(Task prompt) I'd like every record given again exactly, please.

(Extracted entries)
══════════════════════════════

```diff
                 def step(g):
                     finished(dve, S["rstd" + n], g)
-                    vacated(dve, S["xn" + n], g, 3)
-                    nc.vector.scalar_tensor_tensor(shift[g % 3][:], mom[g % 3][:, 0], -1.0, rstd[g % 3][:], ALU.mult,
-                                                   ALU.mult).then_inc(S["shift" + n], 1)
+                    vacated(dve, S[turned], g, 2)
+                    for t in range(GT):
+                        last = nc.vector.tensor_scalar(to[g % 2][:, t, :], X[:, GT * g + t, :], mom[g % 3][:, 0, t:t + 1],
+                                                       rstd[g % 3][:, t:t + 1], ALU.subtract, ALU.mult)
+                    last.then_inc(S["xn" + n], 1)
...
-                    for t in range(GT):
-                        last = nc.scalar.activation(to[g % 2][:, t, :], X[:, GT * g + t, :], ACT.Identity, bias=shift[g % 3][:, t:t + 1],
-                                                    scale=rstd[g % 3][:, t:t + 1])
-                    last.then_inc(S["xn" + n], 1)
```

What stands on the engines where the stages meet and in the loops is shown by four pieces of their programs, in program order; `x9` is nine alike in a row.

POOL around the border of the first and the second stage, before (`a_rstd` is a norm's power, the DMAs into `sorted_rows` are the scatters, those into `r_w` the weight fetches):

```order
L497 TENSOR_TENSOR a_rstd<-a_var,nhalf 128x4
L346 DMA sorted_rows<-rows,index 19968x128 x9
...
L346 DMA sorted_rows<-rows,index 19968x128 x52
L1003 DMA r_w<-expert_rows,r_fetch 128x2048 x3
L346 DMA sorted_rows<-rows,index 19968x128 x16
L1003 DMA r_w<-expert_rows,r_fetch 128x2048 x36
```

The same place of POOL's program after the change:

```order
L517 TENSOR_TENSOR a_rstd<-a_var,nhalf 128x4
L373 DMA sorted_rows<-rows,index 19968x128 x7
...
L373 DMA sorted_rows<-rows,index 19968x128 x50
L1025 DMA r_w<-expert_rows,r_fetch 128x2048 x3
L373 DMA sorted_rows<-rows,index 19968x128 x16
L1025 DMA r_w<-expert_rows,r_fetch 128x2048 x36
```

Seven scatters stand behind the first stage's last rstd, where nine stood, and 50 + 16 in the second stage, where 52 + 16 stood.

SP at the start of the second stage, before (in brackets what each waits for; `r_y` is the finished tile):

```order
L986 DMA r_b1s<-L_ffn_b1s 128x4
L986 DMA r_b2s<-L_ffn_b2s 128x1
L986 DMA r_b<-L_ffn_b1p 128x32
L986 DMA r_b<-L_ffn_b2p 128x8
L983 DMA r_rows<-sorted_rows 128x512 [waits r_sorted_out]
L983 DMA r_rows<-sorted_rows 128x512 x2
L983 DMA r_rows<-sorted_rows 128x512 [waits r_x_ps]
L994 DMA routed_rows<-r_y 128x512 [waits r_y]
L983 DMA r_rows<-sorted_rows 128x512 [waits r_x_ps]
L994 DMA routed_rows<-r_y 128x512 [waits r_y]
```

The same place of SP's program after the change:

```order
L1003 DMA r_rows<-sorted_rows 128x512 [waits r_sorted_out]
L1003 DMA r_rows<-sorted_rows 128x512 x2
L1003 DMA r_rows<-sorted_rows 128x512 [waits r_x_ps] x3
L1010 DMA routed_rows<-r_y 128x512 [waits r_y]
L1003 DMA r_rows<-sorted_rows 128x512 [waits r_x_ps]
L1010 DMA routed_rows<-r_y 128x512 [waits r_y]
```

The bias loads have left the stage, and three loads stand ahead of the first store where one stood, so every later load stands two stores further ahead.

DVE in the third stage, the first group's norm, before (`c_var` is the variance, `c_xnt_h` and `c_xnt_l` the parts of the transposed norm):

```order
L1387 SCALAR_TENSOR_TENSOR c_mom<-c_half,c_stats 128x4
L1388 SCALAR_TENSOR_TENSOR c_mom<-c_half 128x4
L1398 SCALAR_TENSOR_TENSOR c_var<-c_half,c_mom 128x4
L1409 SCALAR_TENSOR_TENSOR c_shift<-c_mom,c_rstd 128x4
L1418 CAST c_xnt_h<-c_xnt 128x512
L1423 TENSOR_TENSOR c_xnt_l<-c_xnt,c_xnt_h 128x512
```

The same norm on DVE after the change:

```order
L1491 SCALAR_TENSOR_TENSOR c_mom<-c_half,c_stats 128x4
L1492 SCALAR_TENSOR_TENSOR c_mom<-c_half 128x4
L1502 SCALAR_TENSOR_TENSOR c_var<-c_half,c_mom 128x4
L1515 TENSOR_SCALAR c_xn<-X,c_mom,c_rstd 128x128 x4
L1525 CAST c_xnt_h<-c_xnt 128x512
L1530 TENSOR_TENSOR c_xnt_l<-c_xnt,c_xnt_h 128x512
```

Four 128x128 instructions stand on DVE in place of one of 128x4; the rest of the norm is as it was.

══════════════════════════════

(Response box)
```diff
                 def step(g):
                     finished(dve, S["rstd" + n], g)
-                    vacated(dve, S["xn" + n], g, 3)
-                    nc.vector.scalar_tensor_tensor(shift[g % 3][:], mom[g % 3][:, 0], -1.0, rstd[g % 3][:], ALU.mult,
-                                                   ALU.mult).then_inc(S["shift" + n], 1)
+                    vacated(dve, S[turned], g, 2)
+                    for t in range(GT):
+                        last = nc.vector.tensor_scalar(to[g % 2][:, t, :], X[:, GT * g + t, :], mom[g % 3][:, 0, t:t + 1],
+                                                       rstd[g % 3][:, t:t + 1], ALU.subtract, ALU.mult)
+                    last.then_inc(S["xn" + n], 1)
...
-                    for t in range(GT):
-                        last = nc.scalar.activation(to[g % 2][:, t, :], X[:, GT * g + t, :], ACT.Identity, bias=shift[g % 3][:, t:t + 1],
-                                                    scale=rstd[g % 3][:, t:t + 1])
-                    last.then_inc(S["xn" + n], 1)
```

What stands on the engines where the stages meet and in the loops is shown by four pieces of their programs, in program order; `x9` is nine alike in a row.

POOL around the border of the first and the second stage, before (`a_rstd` is a norm's power, the DMAs into `sorted_rows` are the scatters, those into `r_w` the weight fetches):

```order
L497 TENSOR_TENSOR a_rstd<-a_var,nhalf 128x4
L346 DMA sorted_rows<-rows,index 19968x128 x9
...
L346 DMA sorted_rows<-rows,index 19968x128 x52
L1003 DMA r_w<-expert_rows,r_fetch 128x2048 x3
L346 DMA sorted_rows<-rows,index 19968x128 x16
L1003 DMA r_w<-expert_rows,r_fetch 128x2048 x36
```

The same place of POOL's program after the change:

```order
L517 TENSOR_TENSOR a_rstd<-a_var,nhalf 128x4
L373 DMA sorted_rows<-rows,index 19968x128 x7
...
L373 DMA sorted_rows<-rows,index 19968x128 x50
L1025 DMA r_w<-expert_rows,r_fetch 128x2048 x3
L373 DMA sorted_rows<-rows,index 19968x128 x16
L1025 DMA r_w<-expert_rows,r_fetch 128x2048 x36
```

Seven scatters stand behind the first stage's last rstd, where nine stood, and 50 + 16 in the second stage, where 52 + 16 stood.

SP at the start of the second stage, before (in brackets what each waits for; `r_y` is the finished tile):

```order
L986 DMA r_b1s<-L_ffn_b1s 128x4
L986 DMA r_b2s<-L_ffn_b2s 128x1
L986 DMA r_b<-L_ffn_b1p 128x32
L986 DMA r_b<-L_ffn_b2p 128x8
L983 DMA r_rows<-sorted_rows 128x512 [waits r_sorted_out]
L983 DMA r_rows<-sorted_rows 128x512 x2
L983 DMA r_rows<-sorted_rows 128x512 [waits r_x_ps]
L994 DMA routed_rows<-r_y 128x512 [waits r_y]
L983 DMA r_rows<-sorted_rows 128x512 [waits r_x_ps]
L994 DMA routed_rows<-r_y 128x512 [waits r_y]
```

The same place of SP's program after the change:

```order
L1003 DMA r_rows<-sorted_rows 128x512 [waits r_sorted_out]
L1003 DMA r_rows<-sorted_rows 128x512 x2
L1003 DMA r_rows<-sorted_rows 128x512 [waits r_x_ps] x3
L1010 DMA routed_rows<-r_y 128x512 [waits r_y]
L1003 DMA r_rows<-sorted_rows 128x512 [waits r_x_ps]
L1010 DMA routed_rows<-r_y 128x512 [waits r_y]
```

The bias loads have left the stage, and three loads stand ahead of the first store where one stood, so every later load stands two stores further ahead.

DVE in the third stage, the first group's norm, before (`c_var` is the variance, `c_xnt_h` and `c_xnt_l` the parts of the transposed norm):

```order
L1387 SCALAR_TENSOR_TENSOR c_mom<-c_half,c_stats 128x4
L1388 SCALAR_TENSOR_TENSOR c_mom<-c_half 128x4
L1398 SCALAR_TENSOR_TENSOR c_var<-c_half,c_mom 128x4
L1409 SCALAR_TENSOR_TENSOR c_shift<-c_mom,c_rstd 128x4
L1418 CAST c_xnt_h<-c_xnt 128x512
L1423 TENSOR_TENSOR c_xnt_l<-c_xnt,c_xnt_h 128x512
```

The same norm on DVE after the change:

```order
L1491 SCALAR_TENSOR_TENSOR c_mom<-c_half,c_stats 128x4
L1492 SCALAR_TENSOR_TENSOR c_mom<-c_half 128x4
L1502 SCALAR_TENSOR_TENSOR c_var<-c_half,c_mom 128x4
L1515 TENSOR_SCALAR c_xn<-X,c_mom,c_rstd 128x128 x4
L1525 CAST c_xnt_h<-c_xnt 128x512
L1530 TENSOR_TENSOR c_xnt_l<-c_xnt,c_xnt_h 128x512
```

Four 128x128 instructions stand on DVE in place of one of 128x4; the rest of the norm is as it was.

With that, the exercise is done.